DATA TO PROCESS:
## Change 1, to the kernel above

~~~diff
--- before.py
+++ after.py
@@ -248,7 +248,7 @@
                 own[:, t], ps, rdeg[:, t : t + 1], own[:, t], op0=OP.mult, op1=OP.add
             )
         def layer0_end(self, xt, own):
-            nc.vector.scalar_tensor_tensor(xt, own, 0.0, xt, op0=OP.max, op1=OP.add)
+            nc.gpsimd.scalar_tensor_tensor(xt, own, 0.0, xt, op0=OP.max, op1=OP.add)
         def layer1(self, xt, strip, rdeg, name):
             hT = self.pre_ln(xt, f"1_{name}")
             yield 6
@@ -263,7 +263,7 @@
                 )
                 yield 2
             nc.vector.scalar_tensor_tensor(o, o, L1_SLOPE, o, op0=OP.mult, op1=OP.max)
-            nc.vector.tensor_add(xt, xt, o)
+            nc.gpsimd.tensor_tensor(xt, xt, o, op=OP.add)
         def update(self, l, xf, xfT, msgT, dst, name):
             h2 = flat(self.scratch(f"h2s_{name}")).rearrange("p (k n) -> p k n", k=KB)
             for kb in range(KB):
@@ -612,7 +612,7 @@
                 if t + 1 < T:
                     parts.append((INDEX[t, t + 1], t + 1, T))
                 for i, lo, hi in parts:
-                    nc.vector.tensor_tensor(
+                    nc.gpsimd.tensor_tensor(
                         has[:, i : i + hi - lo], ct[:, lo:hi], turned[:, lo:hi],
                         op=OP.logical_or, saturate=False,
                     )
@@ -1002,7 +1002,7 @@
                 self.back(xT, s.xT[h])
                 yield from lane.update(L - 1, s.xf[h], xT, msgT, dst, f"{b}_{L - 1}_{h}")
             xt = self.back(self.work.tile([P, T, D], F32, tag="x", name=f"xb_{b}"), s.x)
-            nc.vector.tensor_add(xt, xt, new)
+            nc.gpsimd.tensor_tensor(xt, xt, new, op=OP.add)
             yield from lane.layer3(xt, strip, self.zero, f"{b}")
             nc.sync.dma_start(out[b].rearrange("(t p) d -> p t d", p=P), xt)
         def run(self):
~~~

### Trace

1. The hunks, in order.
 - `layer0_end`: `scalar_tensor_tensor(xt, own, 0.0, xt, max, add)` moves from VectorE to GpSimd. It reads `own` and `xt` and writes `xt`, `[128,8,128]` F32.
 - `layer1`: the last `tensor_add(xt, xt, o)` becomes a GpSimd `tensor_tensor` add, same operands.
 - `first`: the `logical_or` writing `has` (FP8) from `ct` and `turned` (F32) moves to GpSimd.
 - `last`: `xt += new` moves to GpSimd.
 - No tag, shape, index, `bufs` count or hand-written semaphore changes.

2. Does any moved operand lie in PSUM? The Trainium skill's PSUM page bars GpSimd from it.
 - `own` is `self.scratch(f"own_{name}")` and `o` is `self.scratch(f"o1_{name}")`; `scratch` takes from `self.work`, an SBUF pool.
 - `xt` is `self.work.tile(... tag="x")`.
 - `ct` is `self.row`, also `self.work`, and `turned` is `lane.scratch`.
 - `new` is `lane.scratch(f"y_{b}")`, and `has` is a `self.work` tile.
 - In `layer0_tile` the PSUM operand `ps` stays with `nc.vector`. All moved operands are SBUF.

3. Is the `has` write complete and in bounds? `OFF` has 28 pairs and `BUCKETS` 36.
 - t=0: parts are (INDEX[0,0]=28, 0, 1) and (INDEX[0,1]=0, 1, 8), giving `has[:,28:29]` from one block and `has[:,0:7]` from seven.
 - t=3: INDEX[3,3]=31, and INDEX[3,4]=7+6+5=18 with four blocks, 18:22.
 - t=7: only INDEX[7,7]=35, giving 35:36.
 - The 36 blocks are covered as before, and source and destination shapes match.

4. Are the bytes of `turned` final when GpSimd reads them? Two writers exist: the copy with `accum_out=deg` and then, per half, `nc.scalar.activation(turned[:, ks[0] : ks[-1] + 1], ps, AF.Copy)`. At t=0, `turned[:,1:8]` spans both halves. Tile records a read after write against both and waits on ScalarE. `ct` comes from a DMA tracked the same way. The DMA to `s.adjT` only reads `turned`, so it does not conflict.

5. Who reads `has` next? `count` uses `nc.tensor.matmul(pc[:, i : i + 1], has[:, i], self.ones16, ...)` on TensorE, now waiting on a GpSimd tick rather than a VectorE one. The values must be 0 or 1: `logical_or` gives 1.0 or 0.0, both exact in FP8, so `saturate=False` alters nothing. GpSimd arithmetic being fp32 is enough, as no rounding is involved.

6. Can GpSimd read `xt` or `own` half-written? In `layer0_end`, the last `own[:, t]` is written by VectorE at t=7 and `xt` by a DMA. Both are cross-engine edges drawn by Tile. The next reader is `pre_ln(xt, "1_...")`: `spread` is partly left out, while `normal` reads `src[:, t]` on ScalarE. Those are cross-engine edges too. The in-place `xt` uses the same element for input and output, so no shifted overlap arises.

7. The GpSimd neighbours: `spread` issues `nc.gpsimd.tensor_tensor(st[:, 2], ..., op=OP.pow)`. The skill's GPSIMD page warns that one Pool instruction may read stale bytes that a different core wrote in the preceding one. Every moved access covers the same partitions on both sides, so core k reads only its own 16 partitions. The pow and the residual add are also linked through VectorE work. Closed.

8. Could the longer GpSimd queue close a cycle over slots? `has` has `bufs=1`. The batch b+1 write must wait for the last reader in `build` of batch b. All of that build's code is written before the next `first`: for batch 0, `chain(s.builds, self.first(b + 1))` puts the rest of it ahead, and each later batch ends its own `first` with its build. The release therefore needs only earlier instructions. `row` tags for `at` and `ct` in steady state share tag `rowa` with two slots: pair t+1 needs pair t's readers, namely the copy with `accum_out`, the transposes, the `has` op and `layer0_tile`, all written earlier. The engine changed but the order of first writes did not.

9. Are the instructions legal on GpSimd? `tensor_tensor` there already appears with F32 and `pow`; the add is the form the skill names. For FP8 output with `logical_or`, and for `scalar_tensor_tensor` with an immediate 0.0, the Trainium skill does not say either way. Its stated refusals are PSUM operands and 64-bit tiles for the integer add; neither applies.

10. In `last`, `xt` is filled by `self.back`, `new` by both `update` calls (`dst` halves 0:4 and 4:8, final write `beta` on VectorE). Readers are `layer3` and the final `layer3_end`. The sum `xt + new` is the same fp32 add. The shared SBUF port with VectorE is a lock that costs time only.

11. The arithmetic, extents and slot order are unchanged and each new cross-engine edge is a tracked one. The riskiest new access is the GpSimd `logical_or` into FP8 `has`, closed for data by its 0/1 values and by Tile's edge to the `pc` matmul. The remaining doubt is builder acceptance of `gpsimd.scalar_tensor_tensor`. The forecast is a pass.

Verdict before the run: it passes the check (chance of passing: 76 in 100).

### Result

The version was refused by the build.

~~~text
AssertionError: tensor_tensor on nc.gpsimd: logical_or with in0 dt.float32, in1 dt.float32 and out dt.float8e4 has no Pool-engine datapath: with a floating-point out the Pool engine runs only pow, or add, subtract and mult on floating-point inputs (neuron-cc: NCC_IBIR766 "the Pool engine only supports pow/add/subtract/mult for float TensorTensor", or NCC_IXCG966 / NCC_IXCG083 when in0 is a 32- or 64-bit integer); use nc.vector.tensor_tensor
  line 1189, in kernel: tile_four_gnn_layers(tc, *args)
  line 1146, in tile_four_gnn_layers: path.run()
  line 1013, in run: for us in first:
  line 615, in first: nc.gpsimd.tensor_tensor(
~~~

---

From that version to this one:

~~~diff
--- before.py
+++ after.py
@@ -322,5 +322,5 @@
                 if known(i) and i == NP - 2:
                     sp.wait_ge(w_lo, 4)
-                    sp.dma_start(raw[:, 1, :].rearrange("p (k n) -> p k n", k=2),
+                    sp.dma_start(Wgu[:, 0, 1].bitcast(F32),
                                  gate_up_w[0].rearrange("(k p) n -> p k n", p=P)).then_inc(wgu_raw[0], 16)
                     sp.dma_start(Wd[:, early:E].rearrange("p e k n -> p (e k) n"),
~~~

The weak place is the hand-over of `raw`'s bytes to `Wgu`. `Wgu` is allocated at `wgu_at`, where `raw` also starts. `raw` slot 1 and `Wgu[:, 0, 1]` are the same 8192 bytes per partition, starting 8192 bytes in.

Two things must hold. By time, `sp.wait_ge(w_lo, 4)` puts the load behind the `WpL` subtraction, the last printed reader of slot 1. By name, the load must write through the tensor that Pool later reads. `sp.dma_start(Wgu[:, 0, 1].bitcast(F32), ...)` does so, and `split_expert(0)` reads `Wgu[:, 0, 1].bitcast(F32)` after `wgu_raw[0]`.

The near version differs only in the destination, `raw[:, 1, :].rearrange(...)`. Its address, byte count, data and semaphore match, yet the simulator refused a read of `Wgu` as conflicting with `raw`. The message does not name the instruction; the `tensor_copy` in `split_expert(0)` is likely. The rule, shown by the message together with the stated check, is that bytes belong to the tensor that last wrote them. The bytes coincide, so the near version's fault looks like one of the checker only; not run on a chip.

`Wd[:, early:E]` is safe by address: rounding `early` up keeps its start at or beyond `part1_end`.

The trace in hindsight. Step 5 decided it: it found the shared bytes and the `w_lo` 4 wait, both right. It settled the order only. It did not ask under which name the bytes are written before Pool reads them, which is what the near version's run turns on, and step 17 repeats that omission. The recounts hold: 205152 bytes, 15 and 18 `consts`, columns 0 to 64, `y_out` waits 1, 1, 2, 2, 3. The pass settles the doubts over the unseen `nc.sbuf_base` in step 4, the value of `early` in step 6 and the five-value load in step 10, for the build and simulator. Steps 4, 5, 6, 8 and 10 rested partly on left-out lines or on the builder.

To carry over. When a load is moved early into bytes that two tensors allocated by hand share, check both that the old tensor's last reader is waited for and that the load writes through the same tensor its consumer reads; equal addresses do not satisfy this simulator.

...

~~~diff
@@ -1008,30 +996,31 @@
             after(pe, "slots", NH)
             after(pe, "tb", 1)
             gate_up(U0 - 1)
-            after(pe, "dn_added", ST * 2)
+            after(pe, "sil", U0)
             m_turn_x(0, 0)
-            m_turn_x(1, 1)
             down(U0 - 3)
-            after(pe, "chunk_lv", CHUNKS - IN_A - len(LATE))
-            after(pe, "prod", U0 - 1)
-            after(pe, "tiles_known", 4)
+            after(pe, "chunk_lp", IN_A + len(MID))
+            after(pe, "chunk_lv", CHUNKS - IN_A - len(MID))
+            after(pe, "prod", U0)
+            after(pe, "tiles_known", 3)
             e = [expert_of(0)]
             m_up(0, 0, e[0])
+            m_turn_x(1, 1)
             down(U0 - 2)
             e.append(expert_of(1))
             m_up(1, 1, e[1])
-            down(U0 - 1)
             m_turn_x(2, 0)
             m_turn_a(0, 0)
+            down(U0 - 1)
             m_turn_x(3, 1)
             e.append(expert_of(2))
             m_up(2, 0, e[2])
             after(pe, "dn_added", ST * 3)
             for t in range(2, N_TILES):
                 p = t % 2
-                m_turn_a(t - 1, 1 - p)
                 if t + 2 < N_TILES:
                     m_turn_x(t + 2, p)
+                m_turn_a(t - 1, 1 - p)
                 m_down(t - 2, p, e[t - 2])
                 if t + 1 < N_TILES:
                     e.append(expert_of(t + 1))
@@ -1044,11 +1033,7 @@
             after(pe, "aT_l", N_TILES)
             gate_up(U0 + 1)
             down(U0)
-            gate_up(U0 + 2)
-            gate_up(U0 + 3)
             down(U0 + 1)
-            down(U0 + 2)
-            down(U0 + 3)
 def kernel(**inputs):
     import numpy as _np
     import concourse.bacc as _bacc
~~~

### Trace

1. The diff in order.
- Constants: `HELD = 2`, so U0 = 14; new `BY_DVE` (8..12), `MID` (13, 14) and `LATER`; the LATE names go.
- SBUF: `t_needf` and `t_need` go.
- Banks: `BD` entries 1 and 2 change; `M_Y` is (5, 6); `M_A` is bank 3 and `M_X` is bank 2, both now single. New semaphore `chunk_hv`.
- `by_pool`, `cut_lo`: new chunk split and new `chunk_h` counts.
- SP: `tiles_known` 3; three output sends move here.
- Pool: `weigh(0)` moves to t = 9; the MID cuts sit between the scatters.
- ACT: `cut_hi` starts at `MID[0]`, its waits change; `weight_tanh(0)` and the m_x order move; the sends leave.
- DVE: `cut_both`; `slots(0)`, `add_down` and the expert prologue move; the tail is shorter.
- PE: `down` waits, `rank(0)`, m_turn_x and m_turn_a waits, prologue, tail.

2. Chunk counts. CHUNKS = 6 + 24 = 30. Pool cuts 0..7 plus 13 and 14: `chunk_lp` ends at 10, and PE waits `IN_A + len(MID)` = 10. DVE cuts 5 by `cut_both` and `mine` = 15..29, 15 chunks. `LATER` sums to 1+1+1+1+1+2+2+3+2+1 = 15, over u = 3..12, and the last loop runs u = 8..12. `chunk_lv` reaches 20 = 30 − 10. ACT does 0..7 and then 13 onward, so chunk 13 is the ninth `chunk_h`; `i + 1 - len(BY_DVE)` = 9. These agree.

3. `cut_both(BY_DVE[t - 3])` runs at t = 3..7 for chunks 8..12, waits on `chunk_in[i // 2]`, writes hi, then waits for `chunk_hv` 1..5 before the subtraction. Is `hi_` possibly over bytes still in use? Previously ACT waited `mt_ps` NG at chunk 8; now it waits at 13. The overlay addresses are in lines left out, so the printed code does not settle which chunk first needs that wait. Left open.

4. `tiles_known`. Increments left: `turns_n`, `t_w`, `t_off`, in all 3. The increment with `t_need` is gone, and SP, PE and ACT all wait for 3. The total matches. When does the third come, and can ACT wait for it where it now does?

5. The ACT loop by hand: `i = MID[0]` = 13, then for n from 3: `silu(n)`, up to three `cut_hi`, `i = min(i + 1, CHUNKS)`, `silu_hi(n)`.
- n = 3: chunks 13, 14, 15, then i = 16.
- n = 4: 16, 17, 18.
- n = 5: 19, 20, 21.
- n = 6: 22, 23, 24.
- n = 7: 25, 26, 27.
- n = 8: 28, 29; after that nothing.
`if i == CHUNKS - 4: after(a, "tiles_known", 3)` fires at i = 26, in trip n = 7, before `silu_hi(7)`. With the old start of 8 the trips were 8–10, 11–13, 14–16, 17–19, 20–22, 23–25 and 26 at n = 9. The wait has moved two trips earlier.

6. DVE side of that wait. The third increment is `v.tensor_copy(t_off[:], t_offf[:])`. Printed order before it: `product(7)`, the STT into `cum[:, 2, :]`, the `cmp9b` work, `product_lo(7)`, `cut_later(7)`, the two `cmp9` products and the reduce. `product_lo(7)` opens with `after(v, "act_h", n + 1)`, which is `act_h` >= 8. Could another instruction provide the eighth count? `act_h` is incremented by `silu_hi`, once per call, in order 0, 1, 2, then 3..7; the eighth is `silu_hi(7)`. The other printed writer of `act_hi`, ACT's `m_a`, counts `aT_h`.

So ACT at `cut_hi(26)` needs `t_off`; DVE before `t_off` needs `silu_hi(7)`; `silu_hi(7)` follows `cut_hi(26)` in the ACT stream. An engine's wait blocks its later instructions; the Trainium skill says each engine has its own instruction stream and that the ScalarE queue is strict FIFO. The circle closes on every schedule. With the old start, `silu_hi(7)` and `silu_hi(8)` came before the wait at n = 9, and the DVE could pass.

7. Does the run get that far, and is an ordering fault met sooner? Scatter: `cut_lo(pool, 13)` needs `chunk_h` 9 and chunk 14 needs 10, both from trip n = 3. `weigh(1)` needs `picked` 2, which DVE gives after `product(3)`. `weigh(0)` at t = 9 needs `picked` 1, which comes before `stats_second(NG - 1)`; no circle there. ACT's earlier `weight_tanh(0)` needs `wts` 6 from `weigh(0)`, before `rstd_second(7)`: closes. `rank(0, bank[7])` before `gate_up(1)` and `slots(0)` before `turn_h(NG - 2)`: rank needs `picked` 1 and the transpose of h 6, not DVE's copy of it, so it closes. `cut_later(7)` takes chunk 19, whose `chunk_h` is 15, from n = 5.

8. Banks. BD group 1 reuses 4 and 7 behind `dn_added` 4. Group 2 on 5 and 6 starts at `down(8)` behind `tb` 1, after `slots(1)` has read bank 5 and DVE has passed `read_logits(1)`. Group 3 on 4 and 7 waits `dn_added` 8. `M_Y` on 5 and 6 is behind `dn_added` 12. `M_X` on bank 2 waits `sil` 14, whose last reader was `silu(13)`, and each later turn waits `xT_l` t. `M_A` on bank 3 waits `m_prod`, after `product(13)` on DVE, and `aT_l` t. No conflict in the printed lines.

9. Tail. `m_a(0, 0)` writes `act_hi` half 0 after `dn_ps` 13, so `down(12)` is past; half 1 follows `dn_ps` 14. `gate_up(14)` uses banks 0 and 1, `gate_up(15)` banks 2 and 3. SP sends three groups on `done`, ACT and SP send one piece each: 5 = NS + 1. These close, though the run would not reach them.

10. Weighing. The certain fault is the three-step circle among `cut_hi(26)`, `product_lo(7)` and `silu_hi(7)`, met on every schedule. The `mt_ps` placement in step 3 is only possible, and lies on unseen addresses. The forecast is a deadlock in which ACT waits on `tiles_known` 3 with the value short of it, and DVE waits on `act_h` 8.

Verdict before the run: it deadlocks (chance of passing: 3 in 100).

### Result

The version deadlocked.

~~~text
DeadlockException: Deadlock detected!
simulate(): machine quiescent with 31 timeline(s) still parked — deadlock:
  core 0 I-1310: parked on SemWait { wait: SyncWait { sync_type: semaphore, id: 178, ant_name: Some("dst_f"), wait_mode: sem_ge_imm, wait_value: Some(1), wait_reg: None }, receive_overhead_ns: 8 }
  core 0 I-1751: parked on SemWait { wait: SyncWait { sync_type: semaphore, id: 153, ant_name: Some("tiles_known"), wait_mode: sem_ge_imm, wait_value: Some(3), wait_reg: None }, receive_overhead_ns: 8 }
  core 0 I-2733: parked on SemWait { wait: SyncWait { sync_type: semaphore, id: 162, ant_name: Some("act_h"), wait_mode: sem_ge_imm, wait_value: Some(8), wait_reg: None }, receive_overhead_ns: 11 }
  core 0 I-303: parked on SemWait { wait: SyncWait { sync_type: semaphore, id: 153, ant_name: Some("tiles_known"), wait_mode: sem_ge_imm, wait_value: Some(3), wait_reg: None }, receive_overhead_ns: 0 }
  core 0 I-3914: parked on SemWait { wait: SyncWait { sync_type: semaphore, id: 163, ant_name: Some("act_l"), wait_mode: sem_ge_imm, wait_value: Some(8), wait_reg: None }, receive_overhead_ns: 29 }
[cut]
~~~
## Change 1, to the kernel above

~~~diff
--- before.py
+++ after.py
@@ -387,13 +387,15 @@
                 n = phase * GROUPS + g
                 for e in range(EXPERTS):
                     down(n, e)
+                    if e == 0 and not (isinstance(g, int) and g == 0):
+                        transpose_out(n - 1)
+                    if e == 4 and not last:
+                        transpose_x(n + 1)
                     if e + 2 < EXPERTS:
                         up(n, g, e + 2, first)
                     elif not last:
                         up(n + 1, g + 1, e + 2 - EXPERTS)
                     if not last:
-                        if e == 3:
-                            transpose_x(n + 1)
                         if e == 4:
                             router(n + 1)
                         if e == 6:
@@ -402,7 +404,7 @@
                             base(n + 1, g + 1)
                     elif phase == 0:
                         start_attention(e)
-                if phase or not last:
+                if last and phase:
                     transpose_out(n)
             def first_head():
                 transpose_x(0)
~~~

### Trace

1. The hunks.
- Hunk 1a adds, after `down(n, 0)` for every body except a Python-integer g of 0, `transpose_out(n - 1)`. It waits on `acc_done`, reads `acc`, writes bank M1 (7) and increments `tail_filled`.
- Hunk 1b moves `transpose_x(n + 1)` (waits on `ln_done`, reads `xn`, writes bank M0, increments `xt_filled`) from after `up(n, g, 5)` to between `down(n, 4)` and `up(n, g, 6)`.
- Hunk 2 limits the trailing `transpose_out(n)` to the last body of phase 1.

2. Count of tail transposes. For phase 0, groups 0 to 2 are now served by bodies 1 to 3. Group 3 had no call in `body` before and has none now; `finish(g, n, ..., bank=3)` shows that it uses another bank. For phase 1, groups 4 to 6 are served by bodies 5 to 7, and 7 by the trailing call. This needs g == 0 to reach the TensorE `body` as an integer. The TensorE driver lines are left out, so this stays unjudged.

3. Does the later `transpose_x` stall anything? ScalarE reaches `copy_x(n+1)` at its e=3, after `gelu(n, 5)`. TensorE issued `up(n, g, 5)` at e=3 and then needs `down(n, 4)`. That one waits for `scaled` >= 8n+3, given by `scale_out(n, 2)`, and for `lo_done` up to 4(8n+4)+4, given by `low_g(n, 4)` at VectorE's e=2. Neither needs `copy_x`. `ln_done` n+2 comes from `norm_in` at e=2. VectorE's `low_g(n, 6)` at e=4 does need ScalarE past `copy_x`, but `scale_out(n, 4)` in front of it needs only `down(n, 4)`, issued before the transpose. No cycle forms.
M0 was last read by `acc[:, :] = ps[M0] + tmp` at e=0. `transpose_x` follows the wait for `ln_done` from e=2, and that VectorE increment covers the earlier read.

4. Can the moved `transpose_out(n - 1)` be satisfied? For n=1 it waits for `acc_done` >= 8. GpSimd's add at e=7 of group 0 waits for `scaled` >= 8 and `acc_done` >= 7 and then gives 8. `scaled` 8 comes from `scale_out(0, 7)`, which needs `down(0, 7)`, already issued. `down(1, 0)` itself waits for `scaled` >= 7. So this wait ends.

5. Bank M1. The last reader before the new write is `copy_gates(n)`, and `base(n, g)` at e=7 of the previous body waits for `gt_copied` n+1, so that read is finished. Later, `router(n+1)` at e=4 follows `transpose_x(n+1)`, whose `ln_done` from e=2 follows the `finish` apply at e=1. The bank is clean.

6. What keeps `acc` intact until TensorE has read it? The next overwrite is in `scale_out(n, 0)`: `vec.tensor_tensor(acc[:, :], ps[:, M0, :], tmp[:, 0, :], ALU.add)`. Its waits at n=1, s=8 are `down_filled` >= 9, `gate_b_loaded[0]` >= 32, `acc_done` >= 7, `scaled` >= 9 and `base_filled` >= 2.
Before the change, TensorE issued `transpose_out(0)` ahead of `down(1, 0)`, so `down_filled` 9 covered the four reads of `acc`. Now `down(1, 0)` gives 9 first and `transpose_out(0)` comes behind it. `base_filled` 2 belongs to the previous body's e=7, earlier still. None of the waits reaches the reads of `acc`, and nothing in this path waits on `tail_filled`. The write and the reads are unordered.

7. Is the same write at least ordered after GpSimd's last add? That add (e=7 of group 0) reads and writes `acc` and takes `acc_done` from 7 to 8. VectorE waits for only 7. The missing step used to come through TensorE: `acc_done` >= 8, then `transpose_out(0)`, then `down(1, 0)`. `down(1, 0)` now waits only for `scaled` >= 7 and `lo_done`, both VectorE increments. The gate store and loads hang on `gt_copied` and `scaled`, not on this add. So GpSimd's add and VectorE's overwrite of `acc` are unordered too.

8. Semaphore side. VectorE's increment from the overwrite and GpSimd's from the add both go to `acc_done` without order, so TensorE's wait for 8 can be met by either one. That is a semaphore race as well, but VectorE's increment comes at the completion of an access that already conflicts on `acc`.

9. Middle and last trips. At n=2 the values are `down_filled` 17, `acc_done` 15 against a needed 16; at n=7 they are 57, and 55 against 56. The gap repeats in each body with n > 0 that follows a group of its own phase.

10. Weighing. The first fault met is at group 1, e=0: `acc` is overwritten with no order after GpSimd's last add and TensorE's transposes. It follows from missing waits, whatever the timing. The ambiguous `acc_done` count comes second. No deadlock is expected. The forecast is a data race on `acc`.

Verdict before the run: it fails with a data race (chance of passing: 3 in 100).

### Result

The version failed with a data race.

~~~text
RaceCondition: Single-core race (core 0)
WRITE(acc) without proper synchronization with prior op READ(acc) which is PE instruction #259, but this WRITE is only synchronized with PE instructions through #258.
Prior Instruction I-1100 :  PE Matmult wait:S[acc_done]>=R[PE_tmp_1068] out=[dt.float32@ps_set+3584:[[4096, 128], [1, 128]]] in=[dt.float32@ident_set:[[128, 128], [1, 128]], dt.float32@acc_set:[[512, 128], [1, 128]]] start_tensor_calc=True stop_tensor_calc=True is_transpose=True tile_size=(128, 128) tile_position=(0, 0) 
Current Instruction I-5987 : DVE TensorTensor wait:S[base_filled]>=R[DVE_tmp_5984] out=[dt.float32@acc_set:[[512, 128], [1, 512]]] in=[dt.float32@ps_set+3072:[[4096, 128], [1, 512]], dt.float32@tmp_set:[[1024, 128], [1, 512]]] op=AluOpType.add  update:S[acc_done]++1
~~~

TASK OBJECTIVE:
What number of lines in the records hold "SemWait"? Reply with that number alone.

EXPECTED OUTPUT:
5